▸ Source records
------------------------------------------------

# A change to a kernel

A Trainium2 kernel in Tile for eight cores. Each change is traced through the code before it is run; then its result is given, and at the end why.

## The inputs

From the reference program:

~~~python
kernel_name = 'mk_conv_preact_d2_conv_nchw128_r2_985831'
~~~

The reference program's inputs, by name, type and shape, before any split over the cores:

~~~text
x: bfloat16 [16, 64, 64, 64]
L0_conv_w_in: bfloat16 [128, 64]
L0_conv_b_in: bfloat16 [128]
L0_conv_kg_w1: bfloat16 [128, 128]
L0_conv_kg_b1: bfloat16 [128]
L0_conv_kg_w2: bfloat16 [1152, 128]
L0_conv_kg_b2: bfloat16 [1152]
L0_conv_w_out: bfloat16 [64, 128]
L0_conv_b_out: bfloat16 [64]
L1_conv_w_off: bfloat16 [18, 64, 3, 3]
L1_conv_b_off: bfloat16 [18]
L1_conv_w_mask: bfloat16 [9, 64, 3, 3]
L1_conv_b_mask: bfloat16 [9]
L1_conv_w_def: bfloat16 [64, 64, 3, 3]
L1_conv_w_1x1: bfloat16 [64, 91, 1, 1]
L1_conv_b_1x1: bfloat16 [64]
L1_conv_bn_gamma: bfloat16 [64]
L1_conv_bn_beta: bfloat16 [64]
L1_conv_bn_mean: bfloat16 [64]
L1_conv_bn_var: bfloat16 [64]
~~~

------------------------------------------------

▸ Your instructions
All lines of the data above that include the word "before" must be shown.

▸ Exercise solution
A Trainium2 kernel in Tile for eight cores. Each change is traced through the code before it is run; then its result is given, and at the end why.
The reference program's inputs, by name, type and shape, before any split over the cores:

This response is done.